Sunday 8 February 2009

When Atheist Buses Attack (Part 3: The Revenge)

Continuing what has apparently become Atheist Bus Advertising Blogging Weekend (another internet first brought to you courtesy of SSHQ), this article is pretty dumb. Though I would hope it needn't be said, I'll say it anyway: if the Christian party wants to rent space on buses to advertise themselves, then more power to them. Certainly, the message they've put together is at least entirely positive, even if I think it's incorrect (I'm also a little leery of the Christian party as a general concept, but that's a very different issue).

Hargreaves argument, though, is pretty poorly written. Essentially it runs as follows:
  • It is an act of supreme tolerance to watch a bus pass his office window and not react (beyond writing a terrible article about it a month later);
  • Atheists responding to Christian advertising is a foolish waste of money. Christians responding to atheist advertising is a really good idea;
  • Atheists are a minority group amongst mankind, which makes their advert silly. We'll ignore the fact that Christians are a minority group in the world as well, though, because at least they're not atheists;
  • The atheists are inadvertently responsible for this Christian party ad campaign, because had it not been for them, they'd never have thought to advertise their party in the run up to the European Elections.

In fairness, that last point is less a problem with foolish arguments and more with an admission that the CP is completely clueless. I thought I'd best point it out anyway. Thank God for idiots.

5 comments:

Anonymous said...

The article is not really an argument, it's explanation of why they decided to start the campaign.

Ok, it calls the original campaign silly but doesn't try to argue it shouldn't be allowed or was a great insult.

So to pick it apart as an 'arguement' doesn't really work.

Anonymous said...

It does say in the headline of the piece that Christians are going to put across their side of the argument.

SpaceSquid said...

And even if it didn't, once you've said that an atheist campaign is foolish (and implying it was a waste of money), explaining then why your very similar ad campaign (run for very similair reasons) is a good idea is an argument in its favour.

And since I never claimed Hargreaves suggested the ad shouldn't have been allowed, or that he called it an insult, and since neither of those things are necessary for the use of the word "argument" in the first place, I'm struggling to see your point.

Anonymous said...

He hasn't said he thinks the original campiagn was wrong or shouldn't have happened, he's only stated that he thinks it was silly.

And I just don't think that's something that can really be approached as a debateable argument.

Ok if someone stating a point of view that is different to yours is enough for you to see it as argument than that is fine. I just don't read it that way.

It's almost like you saying "I like pasta", me saying "I think pasta is silly" and calling that an argument.

Also the headline doesn't imply he is arguing against the adverts rather that the church groups are taking an oppurtunity to put forward their side of the god/no god argument. A statement of what they are doing rather than an arguing against what others have done.
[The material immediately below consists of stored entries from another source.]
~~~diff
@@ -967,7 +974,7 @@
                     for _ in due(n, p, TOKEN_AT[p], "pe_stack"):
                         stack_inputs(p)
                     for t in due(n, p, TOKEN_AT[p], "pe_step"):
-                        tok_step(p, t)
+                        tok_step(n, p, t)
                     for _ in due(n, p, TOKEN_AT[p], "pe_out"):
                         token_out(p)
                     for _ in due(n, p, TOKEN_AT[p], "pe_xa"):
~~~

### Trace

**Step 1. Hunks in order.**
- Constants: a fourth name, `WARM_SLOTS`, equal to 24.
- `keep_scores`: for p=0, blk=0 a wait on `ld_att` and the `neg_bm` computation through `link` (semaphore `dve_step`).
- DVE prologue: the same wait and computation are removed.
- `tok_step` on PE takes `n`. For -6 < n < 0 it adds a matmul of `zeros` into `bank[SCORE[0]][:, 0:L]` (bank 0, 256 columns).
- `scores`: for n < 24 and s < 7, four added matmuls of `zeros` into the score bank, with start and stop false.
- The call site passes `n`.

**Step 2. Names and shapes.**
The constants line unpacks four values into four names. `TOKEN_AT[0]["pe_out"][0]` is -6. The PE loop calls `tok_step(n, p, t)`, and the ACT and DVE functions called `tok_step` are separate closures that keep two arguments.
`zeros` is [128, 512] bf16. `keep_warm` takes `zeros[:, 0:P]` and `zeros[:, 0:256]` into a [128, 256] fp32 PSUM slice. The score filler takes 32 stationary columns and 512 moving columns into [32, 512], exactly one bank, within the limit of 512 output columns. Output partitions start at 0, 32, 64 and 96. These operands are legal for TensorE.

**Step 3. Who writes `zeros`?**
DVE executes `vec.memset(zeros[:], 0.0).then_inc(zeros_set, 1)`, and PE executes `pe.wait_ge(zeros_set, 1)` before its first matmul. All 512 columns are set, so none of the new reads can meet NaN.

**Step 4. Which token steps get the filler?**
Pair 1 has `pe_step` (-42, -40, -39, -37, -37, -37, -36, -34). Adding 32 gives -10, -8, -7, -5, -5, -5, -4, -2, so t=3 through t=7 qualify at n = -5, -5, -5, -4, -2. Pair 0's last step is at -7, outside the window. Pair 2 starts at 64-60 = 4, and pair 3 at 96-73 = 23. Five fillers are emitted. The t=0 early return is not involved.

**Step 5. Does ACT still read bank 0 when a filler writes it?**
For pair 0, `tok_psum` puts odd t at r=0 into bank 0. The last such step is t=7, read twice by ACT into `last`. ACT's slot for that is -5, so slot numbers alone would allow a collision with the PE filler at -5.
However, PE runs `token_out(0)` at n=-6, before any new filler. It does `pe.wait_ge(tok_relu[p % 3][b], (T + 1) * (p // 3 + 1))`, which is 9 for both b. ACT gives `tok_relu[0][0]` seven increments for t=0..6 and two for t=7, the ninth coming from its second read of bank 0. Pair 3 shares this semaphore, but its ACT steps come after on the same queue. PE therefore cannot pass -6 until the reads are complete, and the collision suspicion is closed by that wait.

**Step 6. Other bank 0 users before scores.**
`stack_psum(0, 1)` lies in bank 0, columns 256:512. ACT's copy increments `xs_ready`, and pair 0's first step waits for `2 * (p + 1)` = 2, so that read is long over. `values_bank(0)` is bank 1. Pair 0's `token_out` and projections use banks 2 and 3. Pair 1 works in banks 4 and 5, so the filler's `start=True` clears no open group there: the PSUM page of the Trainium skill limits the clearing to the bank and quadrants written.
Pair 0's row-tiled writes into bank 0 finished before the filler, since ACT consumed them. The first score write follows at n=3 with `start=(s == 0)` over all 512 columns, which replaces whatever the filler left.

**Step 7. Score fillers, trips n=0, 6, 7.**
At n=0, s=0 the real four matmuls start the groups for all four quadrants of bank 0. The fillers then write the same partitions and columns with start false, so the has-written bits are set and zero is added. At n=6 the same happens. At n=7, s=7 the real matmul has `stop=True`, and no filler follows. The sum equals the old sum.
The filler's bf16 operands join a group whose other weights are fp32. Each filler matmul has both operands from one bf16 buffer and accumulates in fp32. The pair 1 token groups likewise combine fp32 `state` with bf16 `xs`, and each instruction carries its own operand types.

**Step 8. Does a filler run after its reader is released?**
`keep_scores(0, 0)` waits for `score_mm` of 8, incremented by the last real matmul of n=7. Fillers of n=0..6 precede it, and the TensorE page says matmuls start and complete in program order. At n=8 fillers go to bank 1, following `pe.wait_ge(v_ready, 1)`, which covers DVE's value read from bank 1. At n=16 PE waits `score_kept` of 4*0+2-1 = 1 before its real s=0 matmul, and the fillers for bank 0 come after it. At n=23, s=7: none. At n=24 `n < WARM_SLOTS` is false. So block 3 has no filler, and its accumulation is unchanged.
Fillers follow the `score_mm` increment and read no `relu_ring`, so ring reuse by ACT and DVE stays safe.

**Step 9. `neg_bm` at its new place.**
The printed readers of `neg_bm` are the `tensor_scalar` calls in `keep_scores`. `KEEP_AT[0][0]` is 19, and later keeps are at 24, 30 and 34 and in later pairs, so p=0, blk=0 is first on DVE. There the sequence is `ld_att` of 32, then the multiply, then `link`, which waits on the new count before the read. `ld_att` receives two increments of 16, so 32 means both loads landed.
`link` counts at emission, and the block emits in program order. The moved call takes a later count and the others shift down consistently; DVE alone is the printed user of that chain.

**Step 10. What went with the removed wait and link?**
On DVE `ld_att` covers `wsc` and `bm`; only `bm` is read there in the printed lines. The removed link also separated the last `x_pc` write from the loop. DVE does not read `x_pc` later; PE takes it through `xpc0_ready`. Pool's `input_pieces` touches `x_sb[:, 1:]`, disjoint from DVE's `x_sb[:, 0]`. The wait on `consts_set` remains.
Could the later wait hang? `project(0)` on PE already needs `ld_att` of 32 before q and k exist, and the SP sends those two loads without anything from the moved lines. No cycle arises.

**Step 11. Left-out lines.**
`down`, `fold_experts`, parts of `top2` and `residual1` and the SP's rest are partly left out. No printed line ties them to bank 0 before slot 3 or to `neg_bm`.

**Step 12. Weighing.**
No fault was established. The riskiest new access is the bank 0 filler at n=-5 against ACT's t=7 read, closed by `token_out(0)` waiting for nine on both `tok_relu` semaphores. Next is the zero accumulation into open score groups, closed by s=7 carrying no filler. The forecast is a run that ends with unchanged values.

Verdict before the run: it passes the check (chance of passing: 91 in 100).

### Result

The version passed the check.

But more often than not we read things in totally different ways, I suspect this is one of those cases.

SpaceSquid said...

"He hasn't said he thinks the original campiagn was wrong or shouldn't have happened, he's only stated that he thinks it was silly."
And that it is somehow an act of great tolerance to watch the buses go past at not to do anything about it beyond writing a fairly poor article about it afterwards, but that's beside the point.

"And I just don't think that's something that can really be approached as a debateable argument."
As I tried to make clear in my last comment, if you state X is foolish but then immediately unveil your own version of X, then you have to put forward an argument as to why your version isn't silly. Which is what he then goes on to do, albeit very poorly.

"It's almost like you saying "I like pasta", me saying "I think pasta is silly" and calling that an argument."
Except for two things. First, describing a noun as silly and an action as silly aren't the same thing. Second, Hargreaves isn't saying (to use your analogy) "Pasta is silly", he's saying "Spaghetti is silly and a waste of money, but I've just bought a whole load of vermicelli, and let me explain why that is awesome!" And even that probably doesn't go far enough in terms of the similarity between the ad campaign he is mocking and the one he is championing.


"But more often than not we read things in totally different ways, I suspect this is one of those cases."
I don't think it's a case of reading him differently, I think you're misreading me.